▸ **TASK INSTRUCTIONS**
Beginning at the line containing "its old rate." and continuing to the end of the records below, give each line again exactly as it stands, and only those lines.

Data excerpts:
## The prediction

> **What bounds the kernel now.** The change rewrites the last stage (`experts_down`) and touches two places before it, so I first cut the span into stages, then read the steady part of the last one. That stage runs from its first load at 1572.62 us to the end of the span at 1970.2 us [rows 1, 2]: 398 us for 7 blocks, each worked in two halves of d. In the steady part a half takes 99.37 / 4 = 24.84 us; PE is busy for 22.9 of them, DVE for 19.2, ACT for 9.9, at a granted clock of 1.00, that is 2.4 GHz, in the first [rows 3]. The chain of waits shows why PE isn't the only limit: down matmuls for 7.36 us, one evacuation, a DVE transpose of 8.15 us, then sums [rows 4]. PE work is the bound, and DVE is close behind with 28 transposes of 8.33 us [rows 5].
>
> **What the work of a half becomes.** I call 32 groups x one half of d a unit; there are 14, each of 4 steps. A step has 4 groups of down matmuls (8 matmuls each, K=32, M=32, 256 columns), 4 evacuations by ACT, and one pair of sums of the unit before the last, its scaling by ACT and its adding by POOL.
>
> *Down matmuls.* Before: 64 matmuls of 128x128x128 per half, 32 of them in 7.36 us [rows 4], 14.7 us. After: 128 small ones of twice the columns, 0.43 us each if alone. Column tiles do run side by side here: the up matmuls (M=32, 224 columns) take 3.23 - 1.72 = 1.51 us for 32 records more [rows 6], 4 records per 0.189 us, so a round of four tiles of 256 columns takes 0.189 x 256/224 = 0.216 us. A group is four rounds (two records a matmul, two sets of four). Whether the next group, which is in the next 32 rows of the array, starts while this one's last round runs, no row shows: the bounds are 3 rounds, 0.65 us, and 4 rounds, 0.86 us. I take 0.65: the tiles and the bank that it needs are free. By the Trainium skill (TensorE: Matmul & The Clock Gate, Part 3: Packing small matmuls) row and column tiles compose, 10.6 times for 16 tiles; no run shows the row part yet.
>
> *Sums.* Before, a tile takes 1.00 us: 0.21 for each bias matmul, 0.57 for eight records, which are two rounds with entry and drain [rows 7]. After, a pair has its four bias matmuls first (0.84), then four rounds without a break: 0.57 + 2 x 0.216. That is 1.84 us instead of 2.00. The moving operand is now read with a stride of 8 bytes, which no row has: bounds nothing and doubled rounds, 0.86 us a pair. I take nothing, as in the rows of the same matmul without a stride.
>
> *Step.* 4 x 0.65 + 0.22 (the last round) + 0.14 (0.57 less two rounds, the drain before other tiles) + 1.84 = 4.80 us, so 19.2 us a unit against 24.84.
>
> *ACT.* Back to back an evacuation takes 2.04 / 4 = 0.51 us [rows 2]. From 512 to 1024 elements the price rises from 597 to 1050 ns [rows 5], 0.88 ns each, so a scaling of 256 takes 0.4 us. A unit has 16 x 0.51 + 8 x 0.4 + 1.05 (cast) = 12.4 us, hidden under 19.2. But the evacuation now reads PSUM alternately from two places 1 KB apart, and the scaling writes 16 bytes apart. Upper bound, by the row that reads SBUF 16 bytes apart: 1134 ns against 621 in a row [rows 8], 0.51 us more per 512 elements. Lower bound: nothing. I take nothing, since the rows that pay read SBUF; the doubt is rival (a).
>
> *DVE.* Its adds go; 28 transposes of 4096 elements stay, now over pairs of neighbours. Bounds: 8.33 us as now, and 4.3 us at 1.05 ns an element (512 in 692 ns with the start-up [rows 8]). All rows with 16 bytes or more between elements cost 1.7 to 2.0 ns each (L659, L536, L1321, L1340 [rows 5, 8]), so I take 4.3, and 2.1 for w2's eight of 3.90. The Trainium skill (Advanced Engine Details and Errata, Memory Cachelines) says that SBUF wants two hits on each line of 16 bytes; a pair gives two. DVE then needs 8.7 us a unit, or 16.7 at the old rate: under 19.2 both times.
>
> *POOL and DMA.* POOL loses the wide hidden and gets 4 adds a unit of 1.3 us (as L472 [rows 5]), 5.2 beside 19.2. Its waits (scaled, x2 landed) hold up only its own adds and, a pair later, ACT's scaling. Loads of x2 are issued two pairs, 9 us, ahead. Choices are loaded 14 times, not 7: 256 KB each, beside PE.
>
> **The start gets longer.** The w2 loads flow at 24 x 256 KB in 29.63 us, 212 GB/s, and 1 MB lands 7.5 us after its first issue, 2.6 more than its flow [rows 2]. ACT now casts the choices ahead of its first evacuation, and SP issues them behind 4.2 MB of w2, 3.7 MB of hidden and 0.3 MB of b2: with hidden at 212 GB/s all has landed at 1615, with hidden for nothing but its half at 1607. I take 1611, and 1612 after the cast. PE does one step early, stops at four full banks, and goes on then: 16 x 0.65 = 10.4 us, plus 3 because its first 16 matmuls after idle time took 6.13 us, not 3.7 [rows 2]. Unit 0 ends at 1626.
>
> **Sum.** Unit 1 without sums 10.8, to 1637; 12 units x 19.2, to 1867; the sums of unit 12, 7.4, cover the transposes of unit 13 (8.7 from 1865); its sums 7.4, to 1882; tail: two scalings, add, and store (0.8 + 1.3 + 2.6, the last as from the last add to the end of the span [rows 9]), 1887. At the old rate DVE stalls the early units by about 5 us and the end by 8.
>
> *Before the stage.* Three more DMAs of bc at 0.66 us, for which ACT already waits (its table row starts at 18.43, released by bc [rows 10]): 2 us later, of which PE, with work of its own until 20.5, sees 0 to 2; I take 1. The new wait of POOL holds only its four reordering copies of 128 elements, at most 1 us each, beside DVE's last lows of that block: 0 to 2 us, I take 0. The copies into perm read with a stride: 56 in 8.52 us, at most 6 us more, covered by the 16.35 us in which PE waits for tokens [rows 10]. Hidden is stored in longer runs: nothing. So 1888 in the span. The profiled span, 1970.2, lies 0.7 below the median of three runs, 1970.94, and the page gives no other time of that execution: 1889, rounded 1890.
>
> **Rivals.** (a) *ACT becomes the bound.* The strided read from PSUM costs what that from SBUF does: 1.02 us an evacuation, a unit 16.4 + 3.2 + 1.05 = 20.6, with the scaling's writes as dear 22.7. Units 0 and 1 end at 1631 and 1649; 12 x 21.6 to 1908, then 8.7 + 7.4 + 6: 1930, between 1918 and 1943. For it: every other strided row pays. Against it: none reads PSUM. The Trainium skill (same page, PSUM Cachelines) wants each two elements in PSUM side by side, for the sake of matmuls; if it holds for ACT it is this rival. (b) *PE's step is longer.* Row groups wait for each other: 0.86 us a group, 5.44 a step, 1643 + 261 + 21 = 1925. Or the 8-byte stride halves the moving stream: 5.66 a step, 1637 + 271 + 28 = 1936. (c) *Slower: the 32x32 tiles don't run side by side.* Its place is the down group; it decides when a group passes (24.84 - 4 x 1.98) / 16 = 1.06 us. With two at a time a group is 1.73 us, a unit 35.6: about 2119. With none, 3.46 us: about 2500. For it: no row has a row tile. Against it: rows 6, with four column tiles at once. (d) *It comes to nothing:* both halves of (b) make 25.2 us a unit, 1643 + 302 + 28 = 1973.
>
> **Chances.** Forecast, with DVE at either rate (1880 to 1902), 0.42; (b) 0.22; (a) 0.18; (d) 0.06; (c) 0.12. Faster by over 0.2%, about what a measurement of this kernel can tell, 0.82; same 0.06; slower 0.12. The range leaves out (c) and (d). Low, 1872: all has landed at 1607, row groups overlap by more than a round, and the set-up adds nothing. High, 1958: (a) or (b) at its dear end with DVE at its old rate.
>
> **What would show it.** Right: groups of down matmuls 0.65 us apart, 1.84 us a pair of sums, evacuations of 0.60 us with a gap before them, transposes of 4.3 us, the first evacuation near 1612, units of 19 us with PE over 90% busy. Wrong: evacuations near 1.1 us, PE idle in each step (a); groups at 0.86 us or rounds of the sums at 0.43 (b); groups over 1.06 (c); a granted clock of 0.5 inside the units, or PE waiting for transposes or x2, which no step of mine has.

▸ **TASK ANSWER**
> **Chances.** Forecast, with DVE at either rate (1880 to 1902), 0.42; (b) 0.22; (a) 0.18; (d) 0.06; (c) 0.12. Faster by over 0.2%, about what a measurement of this kernel can tell, 0.82; same 0.06; slower 0.12. The range leaves out (c) and (d). Low, 1872: all has landed at 1607, row groups overlap by more than a round, and the set-up adds nothing. High, 1958: (a) or (b) at its dear end with DVE at its old rate.
>
> **What would show it.** Right: groups of down matmuls 0.65 us apart, 1.84 us a pair of sums, evacuations of 0.60 us with a gap before them, transposes of 4.3 us, the first evacuation near 1612, units of 19 us with PE over 90% busy. Wrong: evacuations near 1.1 us, PE idle in each step (a); groups at 0.86 us or rounds of the sums at 0.43 (b); groups over 1.06 (c); a granted clock of 0.5 inside the units, or PE waiting for transposes or x2, which no step of mine has.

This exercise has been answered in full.